Le schéma stratégique imaginé par l’ancienne présidente de la Confédération ne manque pas d’arguments. Explicite sur le plan intérieur pour susciter un compromis très suisse, il l’est tout autant au niveau européen pour garantir une large marge de manœuvre aux négociateurs du DFAE (affaires étrangères). L’UE ne pourra ni faire la sourde oreille face à la Suisse, ni ignorer ses droits et prérogatives pour assurer la défense de ses intérêts avec l’espace communautaire. De surcroît, Bruxelles saura à quoi s’en tenir et ne sera plus en mesure de s’interroger sur lesdites hésitations suisses qu’elle ne cesse de dénoncer. Berne aura repris la main et les 27 sauront enfin de quoi il en ressort.
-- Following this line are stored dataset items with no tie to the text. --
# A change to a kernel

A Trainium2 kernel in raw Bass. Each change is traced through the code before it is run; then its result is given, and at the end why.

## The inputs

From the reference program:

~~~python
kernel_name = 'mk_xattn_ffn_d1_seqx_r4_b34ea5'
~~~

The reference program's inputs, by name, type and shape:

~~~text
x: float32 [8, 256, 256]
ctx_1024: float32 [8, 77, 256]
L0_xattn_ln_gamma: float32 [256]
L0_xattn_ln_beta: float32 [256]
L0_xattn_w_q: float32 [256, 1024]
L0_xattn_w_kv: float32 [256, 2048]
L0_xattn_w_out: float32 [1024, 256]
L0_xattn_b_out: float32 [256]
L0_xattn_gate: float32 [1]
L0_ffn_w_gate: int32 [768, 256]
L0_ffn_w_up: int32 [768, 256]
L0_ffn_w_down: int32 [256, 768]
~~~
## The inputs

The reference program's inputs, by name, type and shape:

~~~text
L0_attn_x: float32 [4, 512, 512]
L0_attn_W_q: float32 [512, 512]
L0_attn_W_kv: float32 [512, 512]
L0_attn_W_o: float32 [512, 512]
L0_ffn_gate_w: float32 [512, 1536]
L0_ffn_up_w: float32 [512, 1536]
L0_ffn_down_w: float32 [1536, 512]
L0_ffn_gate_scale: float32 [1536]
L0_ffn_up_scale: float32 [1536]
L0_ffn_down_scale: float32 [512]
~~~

Esquisse d’un plan politique qui se veut ambitieux, la proposition de Doris Leuthard a toutes les chances de faire l’unanimité en Suisse. Toutefois, elle devra énoncer au préalable deux points dont nul ne peut faire abstraction.
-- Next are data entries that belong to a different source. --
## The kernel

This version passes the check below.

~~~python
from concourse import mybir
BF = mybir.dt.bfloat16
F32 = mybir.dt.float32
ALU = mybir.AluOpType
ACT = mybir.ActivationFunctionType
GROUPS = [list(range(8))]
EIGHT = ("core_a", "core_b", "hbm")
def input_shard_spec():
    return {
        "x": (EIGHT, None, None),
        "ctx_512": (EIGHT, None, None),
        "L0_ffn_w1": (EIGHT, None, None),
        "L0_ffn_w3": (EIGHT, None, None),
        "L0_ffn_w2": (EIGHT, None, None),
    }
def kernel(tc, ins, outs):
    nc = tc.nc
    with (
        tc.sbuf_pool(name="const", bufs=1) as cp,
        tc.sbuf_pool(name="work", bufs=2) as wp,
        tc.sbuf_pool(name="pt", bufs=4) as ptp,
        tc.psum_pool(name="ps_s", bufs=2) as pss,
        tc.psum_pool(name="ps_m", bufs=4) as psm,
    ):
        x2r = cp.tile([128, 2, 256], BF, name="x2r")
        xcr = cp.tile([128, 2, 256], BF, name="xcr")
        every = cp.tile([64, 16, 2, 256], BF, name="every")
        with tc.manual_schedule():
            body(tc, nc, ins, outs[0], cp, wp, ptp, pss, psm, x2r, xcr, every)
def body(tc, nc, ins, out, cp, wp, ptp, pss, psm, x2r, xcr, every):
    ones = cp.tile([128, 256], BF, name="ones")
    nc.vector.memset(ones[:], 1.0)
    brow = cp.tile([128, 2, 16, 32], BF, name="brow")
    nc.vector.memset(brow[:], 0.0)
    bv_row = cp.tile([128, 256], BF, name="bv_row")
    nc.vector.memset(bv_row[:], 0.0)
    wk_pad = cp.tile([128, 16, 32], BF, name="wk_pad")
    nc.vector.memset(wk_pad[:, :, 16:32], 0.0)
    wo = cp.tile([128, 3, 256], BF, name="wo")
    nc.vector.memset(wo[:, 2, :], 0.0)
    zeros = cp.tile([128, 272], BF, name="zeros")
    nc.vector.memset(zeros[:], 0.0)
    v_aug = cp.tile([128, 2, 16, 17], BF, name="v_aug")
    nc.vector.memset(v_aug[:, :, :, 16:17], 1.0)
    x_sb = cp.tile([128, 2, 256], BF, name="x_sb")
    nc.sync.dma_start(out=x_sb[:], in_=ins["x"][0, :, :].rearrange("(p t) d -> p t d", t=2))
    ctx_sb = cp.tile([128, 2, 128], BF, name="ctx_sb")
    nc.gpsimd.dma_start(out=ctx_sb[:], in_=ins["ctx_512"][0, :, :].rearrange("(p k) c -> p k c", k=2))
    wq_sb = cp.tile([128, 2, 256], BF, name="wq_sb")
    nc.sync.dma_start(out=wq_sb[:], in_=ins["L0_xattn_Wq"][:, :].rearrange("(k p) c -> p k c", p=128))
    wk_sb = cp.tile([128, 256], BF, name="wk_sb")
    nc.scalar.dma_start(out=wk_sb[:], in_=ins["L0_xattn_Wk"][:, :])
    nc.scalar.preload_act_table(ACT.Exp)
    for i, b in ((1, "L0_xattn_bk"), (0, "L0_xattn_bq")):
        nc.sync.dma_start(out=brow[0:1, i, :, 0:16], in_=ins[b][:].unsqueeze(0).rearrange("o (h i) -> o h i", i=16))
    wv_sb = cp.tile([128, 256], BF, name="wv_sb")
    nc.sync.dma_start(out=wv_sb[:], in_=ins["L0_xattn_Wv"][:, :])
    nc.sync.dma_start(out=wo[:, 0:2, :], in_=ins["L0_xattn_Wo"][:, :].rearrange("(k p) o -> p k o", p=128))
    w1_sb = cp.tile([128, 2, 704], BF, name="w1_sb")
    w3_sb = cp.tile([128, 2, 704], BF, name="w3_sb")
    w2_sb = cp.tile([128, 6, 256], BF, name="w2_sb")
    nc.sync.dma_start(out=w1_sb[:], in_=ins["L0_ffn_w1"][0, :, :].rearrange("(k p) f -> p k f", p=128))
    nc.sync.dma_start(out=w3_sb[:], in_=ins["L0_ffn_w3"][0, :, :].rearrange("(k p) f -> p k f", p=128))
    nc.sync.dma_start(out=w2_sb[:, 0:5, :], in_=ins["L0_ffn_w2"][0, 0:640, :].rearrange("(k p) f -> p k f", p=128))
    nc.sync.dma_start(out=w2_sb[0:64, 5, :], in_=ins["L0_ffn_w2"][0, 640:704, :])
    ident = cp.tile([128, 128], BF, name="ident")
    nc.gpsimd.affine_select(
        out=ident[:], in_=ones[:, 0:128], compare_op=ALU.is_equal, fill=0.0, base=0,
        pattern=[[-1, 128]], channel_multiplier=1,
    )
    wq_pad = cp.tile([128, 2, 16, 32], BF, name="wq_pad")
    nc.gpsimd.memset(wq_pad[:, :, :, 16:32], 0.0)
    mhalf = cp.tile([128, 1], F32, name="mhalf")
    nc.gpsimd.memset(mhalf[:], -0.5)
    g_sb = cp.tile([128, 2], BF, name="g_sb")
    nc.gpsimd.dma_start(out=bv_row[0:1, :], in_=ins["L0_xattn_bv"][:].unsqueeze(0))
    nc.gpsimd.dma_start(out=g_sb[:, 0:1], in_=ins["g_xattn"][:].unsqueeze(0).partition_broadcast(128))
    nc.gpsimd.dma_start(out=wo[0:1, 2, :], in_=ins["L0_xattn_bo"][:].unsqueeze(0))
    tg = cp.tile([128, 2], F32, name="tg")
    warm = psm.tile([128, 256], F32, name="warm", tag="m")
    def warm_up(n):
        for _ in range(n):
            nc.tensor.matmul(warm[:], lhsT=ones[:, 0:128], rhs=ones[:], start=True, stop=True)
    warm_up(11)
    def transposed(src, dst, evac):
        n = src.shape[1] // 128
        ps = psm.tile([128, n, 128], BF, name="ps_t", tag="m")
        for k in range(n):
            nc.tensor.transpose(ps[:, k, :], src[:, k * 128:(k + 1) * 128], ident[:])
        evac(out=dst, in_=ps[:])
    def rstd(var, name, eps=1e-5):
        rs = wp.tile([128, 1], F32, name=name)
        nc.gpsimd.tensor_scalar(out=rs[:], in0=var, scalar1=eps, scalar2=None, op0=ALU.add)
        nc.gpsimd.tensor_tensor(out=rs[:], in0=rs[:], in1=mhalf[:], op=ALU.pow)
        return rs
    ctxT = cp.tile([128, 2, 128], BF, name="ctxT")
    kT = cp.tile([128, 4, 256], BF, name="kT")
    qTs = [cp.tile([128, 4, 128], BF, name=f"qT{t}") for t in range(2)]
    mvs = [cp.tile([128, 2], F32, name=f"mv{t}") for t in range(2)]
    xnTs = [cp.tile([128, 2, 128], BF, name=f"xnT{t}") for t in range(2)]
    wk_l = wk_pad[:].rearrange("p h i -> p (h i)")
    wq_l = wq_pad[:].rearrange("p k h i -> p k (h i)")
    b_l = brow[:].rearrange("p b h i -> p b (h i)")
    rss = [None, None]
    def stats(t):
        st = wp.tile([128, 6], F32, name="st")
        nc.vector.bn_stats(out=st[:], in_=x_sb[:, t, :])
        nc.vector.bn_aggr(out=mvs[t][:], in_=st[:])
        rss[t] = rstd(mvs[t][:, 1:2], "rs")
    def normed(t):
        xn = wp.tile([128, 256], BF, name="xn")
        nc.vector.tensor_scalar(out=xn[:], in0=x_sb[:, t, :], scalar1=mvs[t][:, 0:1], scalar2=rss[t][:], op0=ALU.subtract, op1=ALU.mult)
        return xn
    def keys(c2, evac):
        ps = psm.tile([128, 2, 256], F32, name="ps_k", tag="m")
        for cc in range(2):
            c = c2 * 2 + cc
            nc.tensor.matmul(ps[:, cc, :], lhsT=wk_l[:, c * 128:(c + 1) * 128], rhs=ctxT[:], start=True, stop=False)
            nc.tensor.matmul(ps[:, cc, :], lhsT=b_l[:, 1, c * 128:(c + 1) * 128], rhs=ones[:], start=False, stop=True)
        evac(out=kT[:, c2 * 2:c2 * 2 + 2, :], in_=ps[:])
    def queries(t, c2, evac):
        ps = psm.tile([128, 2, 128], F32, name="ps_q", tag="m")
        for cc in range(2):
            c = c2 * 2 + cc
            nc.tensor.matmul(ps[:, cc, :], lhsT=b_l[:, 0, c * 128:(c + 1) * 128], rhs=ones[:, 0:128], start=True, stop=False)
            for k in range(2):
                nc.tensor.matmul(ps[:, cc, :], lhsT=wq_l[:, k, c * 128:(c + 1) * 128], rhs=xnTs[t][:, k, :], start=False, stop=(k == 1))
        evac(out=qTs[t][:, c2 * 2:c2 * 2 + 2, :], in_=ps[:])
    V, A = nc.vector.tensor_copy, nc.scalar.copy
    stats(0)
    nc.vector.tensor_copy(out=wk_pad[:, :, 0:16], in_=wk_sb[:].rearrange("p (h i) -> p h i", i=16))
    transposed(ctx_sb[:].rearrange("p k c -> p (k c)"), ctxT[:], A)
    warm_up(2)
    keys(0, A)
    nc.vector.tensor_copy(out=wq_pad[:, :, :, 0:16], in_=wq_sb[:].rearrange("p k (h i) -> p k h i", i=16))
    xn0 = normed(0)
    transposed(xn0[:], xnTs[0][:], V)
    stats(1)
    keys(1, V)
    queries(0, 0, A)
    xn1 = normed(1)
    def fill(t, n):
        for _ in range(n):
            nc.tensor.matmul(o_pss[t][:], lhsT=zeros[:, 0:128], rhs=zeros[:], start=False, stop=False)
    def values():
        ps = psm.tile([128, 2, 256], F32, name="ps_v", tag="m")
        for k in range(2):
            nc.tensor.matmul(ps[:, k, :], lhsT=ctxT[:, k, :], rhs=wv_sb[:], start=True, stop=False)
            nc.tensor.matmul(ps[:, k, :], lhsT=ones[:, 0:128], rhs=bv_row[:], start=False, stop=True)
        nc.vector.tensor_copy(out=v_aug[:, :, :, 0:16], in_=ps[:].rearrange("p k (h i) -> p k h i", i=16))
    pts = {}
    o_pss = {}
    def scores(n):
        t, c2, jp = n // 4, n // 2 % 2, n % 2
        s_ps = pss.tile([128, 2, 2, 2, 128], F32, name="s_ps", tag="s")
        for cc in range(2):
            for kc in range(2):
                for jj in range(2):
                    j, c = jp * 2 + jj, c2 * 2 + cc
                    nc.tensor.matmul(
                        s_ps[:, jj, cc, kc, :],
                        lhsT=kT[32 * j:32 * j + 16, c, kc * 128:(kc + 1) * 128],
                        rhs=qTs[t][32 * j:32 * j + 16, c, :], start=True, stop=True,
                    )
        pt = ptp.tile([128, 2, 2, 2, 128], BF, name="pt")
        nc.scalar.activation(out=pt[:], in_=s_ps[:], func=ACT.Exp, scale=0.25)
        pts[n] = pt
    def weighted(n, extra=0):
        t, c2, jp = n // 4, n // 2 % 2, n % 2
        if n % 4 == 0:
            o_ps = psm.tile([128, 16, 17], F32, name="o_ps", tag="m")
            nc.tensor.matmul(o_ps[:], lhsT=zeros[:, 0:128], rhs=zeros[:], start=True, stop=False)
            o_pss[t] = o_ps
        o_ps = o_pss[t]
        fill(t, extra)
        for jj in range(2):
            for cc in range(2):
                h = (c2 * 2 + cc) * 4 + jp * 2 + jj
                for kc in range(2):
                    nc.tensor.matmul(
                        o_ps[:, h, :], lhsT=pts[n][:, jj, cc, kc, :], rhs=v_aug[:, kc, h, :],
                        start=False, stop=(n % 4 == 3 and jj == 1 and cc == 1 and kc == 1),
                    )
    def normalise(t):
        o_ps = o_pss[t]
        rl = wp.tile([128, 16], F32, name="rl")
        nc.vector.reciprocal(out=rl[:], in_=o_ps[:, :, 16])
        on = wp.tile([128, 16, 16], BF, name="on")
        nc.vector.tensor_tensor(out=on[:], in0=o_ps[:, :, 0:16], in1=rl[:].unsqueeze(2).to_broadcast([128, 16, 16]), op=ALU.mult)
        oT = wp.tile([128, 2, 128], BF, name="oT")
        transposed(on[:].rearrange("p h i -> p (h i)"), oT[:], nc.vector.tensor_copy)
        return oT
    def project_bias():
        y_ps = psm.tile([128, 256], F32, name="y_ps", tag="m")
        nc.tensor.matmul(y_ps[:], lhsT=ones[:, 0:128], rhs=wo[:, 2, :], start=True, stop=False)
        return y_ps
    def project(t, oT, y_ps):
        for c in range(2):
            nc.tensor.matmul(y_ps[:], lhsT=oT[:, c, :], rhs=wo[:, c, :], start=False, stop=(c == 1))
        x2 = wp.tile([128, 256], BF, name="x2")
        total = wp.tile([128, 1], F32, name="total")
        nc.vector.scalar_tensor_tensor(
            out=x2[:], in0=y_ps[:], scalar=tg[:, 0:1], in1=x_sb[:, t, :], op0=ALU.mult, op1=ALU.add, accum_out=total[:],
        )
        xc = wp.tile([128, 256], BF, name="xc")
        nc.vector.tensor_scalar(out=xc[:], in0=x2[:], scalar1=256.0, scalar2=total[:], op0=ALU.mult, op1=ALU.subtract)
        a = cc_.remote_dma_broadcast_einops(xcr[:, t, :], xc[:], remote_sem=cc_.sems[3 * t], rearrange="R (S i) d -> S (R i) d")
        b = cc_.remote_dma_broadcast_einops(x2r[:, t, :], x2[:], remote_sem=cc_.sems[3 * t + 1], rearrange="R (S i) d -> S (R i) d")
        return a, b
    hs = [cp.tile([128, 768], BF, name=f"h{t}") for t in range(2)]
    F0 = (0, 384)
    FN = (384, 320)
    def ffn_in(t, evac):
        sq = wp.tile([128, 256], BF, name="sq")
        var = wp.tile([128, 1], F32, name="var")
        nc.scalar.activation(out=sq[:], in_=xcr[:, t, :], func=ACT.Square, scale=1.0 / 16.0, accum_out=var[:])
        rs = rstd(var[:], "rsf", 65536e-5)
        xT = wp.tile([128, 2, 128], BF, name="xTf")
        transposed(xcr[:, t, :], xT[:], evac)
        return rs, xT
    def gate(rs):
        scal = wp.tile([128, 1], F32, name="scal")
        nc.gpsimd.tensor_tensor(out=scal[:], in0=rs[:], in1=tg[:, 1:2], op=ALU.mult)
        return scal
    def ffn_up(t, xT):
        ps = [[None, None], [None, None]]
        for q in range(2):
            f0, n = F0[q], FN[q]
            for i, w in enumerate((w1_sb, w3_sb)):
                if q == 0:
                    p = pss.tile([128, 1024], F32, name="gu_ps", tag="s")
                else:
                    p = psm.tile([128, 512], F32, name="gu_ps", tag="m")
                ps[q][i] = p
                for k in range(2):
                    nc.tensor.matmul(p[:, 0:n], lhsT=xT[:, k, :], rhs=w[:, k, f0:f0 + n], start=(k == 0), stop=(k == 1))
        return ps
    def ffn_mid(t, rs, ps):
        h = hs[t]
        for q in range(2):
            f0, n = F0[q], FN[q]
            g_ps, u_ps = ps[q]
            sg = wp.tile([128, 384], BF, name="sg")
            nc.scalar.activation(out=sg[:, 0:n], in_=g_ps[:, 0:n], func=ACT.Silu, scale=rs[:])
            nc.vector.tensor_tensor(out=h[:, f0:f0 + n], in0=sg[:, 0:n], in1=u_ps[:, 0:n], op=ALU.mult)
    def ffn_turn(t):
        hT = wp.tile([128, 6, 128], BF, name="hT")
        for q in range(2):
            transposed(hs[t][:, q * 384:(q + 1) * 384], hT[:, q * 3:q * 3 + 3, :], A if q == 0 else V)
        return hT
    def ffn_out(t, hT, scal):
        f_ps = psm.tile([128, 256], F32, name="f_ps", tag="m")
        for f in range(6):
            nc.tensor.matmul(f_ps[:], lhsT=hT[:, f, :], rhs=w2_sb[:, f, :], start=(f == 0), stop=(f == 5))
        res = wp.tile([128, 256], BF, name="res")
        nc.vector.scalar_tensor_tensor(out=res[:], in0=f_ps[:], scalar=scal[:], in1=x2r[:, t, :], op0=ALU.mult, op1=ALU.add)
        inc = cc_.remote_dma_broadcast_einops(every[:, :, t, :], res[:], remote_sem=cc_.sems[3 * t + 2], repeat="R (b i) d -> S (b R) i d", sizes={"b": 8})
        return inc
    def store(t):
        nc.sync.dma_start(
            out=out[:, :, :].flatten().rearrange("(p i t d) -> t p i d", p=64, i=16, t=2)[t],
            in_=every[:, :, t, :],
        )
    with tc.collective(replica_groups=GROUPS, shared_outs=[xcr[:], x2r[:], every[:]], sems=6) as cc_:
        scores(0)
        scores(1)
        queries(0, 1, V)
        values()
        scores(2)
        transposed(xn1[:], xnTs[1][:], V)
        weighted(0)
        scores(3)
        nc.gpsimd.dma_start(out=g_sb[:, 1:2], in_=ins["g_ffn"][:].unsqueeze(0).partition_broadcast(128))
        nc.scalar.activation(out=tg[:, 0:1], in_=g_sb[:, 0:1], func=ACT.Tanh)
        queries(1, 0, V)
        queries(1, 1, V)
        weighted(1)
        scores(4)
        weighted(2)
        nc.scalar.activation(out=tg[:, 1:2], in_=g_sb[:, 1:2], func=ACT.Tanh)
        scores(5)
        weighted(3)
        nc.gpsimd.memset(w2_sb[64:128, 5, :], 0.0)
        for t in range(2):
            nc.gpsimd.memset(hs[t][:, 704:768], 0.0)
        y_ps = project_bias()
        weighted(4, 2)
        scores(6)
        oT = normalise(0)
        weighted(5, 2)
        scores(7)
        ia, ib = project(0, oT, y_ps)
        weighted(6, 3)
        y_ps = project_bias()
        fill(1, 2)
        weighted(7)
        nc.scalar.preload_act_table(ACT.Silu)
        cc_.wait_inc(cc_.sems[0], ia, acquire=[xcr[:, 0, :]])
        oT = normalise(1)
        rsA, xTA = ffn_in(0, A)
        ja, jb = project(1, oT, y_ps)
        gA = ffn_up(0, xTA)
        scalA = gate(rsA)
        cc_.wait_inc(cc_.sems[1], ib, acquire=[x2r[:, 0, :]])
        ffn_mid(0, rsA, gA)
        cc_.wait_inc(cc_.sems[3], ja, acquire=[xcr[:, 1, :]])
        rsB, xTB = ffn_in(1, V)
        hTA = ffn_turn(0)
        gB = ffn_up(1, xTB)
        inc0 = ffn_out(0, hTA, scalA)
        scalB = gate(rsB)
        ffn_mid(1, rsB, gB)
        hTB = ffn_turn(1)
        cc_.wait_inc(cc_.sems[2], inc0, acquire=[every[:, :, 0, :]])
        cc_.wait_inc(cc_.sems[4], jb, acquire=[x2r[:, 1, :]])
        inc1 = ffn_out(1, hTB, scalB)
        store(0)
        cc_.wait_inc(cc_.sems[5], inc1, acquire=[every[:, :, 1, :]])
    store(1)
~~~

D’abord connaître le libellé de la question référendaire posée au peuple helvétique, puis apprécier la réaction officielle d’une Union européenne confrontée à un scrutin dont elle n’influence pas un résultat qui pourtant la concerne directement. Sauf que pour l’instant, ni l’une ni l’autre de ces conditions ne sont remplies. Alors que l’objet même du référendum n’a pas encore été dévoilé, personne n’ose encore poser la question incontournable de l’attitude de l’UE pour qui le vote des Suisses n’a aucune valeur contraignante.

Si le référendum suisse devait se résumer à un faux-semblant européen, plus dur en sera la chute. Aux questions du type «souhaitez-vous avoir de bonnes relations avec l’Union européenne?», «soutenez-vous la poursuite de la voie bilatérale?», voire «la Suisse doit-elle rester hors de l’UE?», les réponses n’ont que peu d’importance. Forcément positives, elles ne contribueraient aucunement à l’ébauche d’une solution institutionnelle avec les 27. Pire encore, elles pourraient raviver les critiques de ces derniers qui, piqués au vif, prendraient prétexte de ce scrutin exclusivement national pour accroître la pression sur Berne. Pensée pour aplanir les différends entre la Confédération et l’Union européenne, la proposition de Doris Leuthard présente par conséquent de nombreux vices cachés. Au résultat peut-être inversement proportionnel à l’objectif escompté, elle pourrait même provoquer un effet boomerang pour la relation Suisse-Europe. En lieu et place de la clarifier, elle ne ferait donc que l’assombrir.